What, if anything, did you learn from this past year?
Man #1: I don’t think one year’s going to make a difference. They’ll go back to their old habits.
Woman #1: I think we’ll probably be changed forever.
Man #2: They’ve had to learn a lesson.
Woman #2: I don’t think so. I mean, if a person goes to jail, they find this new belief in God and everything. But when they get out and they know good times are ahead, it’s like, “OK, who cares?”
Man #3: There won’t be any lesson learned out of this mess, because human nature’s what it is.
Woman #3: And I think mostly as Americans, we have a tendency to learn our lesson. We look at history, we see what history brings us and then we have a tendency to adjust. Not all of us.
We look at history and we adjust. Really? Aren’t we kind of known for our short memories? We put the leopard question to folks whose job it is to ponder such things.
Author and personal finance columnist Liz Pulliam Weston starts us off.
Liz Pulliam Weston: People are changing their behaviors. And the obvious question is, is this going to last? I think for certain people it will. I think for those in their 20s, who had never experienced a recession before, this was one great wake-up call.

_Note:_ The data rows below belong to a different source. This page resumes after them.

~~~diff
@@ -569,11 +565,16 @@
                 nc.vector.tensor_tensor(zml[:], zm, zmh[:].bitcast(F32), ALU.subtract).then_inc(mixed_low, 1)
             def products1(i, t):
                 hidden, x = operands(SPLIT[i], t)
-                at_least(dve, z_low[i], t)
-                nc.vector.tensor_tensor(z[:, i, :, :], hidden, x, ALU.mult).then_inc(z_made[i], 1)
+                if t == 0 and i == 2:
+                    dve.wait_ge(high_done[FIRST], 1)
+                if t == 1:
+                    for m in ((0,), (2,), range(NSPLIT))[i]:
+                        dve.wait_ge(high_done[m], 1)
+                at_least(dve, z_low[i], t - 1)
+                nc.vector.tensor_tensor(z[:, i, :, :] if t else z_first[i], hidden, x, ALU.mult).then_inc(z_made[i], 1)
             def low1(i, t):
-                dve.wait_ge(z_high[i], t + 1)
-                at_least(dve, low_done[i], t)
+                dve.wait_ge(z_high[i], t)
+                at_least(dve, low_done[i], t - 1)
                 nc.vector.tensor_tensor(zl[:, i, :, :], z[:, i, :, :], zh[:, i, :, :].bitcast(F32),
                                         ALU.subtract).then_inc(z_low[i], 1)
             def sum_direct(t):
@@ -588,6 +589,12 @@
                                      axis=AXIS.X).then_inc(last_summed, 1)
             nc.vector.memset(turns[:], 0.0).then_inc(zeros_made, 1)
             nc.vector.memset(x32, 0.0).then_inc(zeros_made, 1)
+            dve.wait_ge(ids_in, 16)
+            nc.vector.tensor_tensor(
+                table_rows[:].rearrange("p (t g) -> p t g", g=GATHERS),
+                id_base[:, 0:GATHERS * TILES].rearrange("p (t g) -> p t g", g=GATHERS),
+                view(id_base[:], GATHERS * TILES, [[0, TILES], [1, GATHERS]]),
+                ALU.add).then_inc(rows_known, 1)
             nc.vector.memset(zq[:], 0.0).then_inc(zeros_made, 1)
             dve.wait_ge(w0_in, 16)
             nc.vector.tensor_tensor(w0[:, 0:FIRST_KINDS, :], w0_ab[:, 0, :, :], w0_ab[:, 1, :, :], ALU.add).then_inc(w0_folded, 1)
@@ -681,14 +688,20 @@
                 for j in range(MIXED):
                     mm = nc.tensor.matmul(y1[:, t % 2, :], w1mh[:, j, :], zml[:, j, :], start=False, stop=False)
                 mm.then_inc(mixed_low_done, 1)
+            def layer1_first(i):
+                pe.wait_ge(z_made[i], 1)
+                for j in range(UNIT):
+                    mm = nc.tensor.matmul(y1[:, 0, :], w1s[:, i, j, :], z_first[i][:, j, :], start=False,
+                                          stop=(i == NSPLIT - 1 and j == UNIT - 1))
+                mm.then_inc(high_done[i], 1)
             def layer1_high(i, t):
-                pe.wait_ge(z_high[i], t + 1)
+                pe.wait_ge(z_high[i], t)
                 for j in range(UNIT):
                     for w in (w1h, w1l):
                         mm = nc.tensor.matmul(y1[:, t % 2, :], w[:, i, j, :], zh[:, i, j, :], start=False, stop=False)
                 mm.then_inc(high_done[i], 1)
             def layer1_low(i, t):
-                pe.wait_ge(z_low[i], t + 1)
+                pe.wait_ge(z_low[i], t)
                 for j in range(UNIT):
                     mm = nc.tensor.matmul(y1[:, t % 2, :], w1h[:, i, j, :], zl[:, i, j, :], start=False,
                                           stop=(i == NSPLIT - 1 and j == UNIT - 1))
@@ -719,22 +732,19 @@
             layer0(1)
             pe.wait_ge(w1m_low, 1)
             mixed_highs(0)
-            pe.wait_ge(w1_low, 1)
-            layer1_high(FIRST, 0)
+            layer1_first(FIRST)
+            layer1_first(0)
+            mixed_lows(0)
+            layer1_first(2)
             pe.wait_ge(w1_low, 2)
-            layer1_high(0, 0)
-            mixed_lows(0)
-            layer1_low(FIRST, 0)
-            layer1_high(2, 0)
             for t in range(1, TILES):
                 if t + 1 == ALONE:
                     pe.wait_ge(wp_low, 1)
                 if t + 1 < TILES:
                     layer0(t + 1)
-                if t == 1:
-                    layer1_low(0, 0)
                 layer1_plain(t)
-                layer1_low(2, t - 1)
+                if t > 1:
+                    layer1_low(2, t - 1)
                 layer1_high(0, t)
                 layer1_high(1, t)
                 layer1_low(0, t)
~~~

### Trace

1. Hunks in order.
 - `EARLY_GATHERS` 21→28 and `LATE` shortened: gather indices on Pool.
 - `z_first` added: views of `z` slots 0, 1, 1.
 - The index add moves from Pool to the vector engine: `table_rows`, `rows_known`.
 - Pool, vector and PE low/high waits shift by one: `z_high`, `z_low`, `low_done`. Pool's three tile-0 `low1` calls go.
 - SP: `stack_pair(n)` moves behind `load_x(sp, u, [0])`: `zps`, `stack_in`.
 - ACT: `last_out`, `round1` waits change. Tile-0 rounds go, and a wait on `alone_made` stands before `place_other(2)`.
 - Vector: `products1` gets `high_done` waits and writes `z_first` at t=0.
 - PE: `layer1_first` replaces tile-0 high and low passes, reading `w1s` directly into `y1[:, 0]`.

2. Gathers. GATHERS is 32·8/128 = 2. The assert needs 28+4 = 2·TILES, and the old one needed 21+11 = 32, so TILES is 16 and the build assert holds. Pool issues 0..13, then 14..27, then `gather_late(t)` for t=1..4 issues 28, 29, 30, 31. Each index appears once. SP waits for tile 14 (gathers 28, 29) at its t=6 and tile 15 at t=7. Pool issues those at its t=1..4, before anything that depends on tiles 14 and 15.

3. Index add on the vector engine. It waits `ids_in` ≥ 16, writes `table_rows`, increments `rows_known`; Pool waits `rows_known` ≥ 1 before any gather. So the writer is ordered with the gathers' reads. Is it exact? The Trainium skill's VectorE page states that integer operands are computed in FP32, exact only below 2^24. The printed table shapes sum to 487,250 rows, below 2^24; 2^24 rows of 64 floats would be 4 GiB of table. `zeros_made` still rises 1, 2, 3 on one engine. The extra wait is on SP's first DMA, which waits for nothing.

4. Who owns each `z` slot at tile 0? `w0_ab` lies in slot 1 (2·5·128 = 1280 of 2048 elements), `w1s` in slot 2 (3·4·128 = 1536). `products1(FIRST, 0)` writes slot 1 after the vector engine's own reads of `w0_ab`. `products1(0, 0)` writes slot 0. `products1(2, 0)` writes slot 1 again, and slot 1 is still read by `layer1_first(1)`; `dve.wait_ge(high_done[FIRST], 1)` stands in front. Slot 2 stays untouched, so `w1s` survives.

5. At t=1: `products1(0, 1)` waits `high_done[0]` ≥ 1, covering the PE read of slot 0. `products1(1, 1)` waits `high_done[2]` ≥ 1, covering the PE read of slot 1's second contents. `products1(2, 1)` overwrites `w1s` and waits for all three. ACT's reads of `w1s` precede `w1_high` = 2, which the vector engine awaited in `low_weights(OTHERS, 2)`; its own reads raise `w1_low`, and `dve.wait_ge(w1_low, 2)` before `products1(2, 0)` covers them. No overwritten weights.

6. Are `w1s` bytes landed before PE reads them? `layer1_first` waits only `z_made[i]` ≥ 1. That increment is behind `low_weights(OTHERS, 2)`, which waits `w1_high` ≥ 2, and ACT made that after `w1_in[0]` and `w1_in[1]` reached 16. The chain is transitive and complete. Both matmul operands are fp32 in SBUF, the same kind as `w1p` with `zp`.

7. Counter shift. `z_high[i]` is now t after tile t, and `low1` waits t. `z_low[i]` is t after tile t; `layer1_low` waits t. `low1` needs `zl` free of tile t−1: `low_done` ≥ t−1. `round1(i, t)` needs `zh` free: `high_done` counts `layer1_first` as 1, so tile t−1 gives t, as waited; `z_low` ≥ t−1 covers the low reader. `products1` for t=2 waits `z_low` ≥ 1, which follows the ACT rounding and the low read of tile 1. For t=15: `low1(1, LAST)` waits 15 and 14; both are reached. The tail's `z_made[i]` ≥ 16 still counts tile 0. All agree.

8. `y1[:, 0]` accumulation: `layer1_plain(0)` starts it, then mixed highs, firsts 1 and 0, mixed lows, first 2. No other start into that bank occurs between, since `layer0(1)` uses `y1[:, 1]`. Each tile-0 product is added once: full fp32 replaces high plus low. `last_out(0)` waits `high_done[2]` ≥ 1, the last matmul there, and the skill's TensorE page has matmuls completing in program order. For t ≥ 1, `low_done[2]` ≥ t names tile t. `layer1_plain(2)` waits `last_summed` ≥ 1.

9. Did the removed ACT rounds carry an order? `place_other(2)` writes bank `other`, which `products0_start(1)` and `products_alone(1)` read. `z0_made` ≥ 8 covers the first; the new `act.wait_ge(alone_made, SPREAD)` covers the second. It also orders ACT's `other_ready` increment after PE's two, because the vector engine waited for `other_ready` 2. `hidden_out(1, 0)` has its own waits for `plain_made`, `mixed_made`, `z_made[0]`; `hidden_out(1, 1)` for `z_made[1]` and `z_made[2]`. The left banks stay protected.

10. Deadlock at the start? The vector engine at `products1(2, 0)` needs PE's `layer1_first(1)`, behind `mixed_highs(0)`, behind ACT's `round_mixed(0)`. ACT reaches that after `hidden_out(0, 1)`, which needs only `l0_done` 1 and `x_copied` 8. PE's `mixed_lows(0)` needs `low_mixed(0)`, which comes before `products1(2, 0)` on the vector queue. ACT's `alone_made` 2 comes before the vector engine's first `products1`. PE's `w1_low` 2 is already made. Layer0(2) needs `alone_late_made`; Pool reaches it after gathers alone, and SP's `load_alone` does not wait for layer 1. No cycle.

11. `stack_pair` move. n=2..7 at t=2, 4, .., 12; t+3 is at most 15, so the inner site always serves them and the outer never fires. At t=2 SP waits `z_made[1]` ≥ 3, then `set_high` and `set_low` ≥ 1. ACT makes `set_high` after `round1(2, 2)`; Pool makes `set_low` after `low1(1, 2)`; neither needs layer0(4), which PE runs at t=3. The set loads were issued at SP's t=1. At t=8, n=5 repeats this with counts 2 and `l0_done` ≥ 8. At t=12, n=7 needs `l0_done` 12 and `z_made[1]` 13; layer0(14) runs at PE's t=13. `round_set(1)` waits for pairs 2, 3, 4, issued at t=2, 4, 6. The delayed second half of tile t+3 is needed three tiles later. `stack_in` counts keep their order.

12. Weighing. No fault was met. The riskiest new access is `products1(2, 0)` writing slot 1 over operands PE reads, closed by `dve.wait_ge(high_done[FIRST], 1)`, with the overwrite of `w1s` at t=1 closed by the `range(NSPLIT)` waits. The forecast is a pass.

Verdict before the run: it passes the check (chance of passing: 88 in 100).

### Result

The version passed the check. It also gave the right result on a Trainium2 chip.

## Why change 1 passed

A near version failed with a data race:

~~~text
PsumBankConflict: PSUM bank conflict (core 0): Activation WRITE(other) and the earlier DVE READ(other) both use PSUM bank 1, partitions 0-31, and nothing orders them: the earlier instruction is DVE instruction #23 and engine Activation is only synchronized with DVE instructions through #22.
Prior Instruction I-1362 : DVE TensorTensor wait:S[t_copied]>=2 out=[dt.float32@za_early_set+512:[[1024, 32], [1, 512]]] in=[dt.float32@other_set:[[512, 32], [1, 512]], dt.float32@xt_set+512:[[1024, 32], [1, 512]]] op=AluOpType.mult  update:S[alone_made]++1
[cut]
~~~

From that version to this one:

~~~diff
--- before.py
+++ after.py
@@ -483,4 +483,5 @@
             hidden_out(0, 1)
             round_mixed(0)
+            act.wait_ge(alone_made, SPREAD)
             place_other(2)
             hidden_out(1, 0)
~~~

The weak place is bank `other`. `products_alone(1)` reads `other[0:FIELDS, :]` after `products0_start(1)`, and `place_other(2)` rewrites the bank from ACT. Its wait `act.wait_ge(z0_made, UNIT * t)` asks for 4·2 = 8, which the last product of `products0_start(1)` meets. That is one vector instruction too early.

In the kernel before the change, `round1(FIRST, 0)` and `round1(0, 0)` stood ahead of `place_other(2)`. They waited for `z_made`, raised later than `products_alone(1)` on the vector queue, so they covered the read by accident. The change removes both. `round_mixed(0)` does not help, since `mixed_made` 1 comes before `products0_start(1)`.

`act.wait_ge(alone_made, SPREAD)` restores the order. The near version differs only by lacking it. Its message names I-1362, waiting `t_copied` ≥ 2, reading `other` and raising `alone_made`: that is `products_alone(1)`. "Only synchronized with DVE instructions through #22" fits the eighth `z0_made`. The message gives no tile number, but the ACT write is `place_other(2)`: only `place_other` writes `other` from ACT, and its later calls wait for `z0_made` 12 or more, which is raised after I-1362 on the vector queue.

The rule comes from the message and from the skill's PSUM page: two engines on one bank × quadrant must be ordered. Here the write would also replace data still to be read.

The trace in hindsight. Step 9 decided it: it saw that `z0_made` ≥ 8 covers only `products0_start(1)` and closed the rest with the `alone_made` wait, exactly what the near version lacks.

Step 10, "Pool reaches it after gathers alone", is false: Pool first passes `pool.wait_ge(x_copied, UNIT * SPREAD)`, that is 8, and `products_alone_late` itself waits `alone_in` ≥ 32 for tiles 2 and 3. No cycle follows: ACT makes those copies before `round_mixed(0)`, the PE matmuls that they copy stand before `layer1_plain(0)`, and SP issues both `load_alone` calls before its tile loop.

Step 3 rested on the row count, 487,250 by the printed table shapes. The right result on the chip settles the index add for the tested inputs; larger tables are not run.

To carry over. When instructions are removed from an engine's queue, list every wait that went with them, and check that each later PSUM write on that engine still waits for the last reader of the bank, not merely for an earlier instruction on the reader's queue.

I do think a lot of people are learning lessons. They’re seeing dramatically how important an emergency fund is. You know, and emergency funds are sexy. Who would’ve thought that would ever happen? That is really cool. That said, I do think as soon as credit eases up, you will see folks, a lot of people, going back to some of their old habits. But maybe something will be in the back of their mind now, that they shouldn’t count on things going super well forever.
Kurt Andersen: I’m Kurt Andersen, I’m the host of Studio 360 and the author of “Reset: How This Crisis Can Restore Our Values And Renew America.”

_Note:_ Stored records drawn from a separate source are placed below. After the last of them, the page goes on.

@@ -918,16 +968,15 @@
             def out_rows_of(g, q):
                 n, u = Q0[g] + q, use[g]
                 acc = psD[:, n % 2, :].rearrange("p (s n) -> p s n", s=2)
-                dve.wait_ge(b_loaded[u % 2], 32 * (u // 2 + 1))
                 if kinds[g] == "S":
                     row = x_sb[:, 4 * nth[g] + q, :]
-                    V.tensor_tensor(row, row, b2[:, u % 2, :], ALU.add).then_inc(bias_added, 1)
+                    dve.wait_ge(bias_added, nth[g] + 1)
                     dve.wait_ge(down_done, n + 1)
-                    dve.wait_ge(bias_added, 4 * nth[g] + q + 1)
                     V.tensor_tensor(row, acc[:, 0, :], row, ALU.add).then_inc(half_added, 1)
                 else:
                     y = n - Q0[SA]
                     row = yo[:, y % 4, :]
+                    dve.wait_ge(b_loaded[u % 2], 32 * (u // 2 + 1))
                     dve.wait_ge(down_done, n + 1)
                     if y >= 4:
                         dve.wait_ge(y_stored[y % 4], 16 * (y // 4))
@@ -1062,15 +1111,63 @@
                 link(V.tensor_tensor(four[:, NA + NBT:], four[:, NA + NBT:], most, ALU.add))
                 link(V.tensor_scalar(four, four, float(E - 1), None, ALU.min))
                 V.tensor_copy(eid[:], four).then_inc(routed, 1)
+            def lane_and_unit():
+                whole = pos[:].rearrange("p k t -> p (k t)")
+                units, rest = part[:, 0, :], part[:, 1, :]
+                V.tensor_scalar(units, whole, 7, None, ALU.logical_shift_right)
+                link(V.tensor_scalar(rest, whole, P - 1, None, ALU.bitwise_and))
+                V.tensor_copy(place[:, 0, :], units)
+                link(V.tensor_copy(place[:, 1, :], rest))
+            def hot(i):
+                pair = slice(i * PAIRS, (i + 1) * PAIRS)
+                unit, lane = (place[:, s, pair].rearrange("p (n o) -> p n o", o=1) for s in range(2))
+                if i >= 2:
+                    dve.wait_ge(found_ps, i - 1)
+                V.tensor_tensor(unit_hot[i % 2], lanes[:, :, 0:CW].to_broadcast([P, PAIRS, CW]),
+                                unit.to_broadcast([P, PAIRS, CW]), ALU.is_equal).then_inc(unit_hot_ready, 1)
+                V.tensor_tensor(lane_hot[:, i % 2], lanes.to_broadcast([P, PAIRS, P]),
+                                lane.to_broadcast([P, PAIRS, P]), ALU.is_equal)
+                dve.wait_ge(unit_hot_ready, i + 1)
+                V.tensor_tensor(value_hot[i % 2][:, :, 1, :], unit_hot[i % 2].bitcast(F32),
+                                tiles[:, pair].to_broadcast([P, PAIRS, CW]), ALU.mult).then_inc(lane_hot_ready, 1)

For two centuries plus, so far, that’s what we, the American leopard, have done repeatedly, is we have one kind of spotting for a decade or more and then we switch to a different approach to spending and getting and buying and all the rest and we go back and forth. This last period has been an exceptionally long one of a certain kind of American paradigm, a quarter century. So one does wonder has it been so long, that we’ve forgotten what the old ways were like. But I’m hopeful.
Felix Salmon: I’m Felix Salmon. I’m the finance blogger for Reuters.
I see this is a reversion to the mean. We overshot, we borrowed way too much, and we’re back to the levels that which we were borrowing a few years ago and those levels were entirely sustainable. They’re still pretty high in the grand scheme of things, there’s still quite a lot of consumer borrowing going on. It’s just not as ridiculously excessive, they’re being a bit more sensible about things.
Jane Bryant Quinn: I’m Jane Bryant Quinn. I’m a financial writer and author. My current book is “Smart and Simple Financial Strategies for Busy People.”
We do have short memories. I think it may even have been Benjamin Franklin who said, more or less, everybody lives to the highest standard of living that they can afford, because that’s what you want to do. That’s just human nature. That’s how it works out.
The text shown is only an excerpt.